Despite their difference in length and number, flagella and motile cilia share a common structural pattern. In most flagella and motile cilia, there are 9 pairs of microtubules arranged in a circle, along with an additional two microtubules in the center of the ring. This arrangement is called a 9 + 2 array. You can see the 9 + 2 array in the electron microscopy image at left, which shows two flagella in cross-section.
In flagella and motile cilia, motor proteins called dyneins move along the microtubules, generating a force that causes the flagellum or cilium to beat. The structural connections between the microtubule pairs and the coordination of dynein movement allow the activity of the motors to produce a pattern of regular beating5,6.
You may notice another feature in the diagram above: the cilium or flagellum has a basal body located at its base. The basal body is made of microtubules and plays a key role in assembly of the cilium or flagellum. Once the structure has been assembled, it also regulates which proteins can enter or exit7.
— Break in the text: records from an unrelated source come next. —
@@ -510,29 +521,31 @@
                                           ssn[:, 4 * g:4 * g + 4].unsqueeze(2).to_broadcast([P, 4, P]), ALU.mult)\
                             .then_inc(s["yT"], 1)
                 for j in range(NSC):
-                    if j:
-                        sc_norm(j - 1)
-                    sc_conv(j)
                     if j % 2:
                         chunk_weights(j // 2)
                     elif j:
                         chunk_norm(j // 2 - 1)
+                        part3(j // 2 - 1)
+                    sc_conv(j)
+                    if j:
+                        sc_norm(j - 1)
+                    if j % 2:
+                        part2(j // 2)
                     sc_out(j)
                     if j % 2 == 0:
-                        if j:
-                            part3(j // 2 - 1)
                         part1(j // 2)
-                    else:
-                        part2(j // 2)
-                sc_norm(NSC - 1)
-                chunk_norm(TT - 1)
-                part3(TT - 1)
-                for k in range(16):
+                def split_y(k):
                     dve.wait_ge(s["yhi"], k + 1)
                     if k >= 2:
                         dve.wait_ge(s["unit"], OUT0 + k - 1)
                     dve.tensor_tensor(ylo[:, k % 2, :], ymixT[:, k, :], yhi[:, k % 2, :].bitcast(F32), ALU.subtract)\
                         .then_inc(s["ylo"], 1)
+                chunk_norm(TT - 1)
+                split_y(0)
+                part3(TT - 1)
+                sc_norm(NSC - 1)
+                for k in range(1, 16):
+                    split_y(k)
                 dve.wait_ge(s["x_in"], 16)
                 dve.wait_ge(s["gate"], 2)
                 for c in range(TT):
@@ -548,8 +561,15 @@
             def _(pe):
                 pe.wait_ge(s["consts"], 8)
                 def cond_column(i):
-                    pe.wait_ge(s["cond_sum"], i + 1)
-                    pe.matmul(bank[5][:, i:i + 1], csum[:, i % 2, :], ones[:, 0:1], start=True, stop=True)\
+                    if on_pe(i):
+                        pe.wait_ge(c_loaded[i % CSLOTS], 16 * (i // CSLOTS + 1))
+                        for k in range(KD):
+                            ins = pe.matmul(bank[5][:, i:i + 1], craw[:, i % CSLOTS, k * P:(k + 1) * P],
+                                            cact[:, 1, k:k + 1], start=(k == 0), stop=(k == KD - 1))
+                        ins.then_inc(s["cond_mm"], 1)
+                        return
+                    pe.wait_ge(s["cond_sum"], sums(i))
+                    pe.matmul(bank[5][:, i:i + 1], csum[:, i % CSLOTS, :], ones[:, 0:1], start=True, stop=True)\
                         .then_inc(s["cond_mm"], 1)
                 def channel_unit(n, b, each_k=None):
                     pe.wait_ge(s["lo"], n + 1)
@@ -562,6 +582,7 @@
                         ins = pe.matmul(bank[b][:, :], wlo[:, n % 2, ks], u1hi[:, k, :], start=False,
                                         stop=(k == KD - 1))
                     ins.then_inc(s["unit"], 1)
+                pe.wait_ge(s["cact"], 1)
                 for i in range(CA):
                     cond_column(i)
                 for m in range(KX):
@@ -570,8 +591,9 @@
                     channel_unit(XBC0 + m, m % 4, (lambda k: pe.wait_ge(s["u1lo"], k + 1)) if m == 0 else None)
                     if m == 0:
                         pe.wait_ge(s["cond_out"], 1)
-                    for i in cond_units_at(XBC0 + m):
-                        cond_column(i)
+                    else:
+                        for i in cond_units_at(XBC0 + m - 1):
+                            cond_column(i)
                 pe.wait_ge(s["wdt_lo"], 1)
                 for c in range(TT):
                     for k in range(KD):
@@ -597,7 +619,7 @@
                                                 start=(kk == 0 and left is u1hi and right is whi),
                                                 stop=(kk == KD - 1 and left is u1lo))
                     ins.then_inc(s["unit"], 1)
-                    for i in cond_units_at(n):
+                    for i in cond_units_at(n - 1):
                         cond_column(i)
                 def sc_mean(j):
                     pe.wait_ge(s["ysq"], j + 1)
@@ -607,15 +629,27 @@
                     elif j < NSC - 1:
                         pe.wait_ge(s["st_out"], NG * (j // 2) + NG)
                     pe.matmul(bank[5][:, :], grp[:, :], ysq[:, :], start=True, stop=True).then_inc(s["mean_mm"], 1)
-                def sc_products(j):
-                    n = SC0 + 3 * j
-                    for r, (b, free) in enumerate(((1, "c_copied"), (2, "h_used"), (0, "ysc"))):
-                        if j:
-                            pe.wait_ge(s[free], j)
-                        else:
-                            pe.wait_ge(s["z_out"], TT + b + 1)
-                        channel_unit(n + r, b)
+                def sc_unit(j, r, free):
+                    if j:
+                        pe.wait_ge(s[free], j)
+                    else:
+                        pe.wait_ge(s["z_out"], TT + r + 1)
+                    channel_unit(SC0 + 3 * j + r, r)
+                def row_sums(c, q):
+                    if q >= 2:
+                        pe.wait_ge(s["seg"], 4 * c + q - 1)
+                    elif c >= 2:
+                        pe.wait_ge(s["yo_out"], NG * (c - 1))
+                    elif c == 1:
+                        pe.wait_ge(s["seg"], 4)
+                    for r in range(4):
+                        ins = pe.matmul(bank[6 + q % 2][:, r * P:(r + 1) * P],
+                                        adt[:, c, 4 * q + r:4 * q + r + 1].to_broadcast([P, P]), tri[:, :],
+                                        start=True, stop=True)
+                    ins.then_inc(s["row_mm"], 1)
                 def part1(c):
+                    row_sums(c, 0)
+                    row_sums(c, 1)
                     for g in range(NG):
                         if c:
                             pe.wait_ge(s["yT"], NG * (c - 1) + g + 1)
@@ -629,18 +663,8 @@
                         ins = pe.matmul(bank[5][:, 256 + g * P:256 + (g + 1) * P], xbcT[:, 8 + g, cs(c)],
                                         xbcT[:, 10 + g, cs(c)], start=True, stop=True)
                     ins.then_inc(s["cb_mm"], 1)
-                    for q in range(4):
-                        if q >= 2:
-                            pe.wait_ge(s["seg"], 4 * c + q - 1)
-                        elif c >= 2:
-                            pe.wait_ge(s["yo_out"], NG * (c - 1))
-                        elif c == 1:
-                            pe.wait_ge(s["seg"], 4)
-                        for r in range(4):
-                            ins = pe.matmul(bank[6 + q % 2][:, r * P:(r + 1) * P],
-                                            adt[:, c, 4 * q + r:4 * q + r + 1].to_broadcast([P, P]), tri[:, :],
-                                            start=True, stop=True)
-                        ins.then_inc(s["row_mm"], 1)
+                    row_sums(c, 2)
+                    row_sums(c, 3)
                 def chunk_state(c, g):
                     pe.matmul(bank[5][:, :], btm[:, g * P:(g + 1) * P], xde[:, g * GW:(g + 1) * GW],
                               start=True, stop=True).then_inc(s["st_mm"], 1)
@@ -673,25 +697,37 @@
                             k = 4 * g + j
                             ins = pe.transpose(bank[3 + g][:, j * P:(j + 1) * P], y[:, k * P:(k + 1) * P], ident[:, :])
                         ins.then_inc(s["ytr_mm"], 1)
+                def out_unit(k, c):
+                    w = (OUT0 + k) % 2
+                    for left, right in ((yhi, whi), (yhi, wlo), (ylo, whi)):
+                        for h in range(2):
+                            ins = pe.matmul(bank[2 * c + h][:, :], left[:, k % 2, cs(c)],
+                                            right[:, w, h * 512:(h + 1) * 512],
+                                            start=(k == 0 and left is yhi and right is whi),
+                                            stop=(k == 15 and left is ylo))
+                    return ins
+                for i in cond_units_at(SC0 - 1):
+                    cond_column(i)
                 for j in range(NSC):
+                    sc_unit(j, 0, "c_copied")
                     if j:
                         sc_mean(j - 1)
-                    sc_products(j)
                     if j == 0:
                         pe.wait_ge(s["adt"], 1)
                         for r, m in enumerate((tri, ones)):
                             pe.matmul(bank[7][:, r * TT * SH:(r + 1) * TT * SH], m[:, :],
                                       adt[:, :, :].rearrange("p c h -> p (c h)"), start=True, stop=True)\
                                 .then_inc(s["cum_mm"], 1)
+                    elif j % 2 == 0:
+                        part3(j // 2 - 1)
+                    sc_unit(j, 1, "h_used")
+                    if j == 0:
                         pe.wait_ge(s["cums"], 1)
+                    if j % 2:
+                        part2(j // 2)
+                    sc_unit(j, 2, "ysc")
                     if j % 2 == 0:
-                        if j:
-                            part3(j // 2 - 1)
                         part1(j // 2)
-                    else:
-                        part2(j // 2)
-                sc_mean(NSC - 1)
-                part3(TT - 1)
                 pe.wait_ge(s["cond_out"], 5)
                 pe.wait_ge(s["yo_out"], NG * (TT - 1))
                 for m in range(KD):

The basal body is actually just a modified centriole7. A centriole is a cylinder of nine triplets of microtubules, held together by supporting proteins. Centrioles are best known for their role in centrosomes, structures that act as microtubule organizing centers in animal cells. A centrosome consists of two centrioles oriented at right angles to each other, surrounded by a mass of "pericentriolar material," which provides anchoring sites for microtubules8.
The centrosome is duplicated before a cell divides, and the paired centrosomes seem to play a role in organizing the microtubules that separate chromosomes during cell division. However, the exact function of the centrioles in this process still isn’t clear. Cells with their centrosome removed can still divide, and plant cells, which lack centrosomes, divide just fine.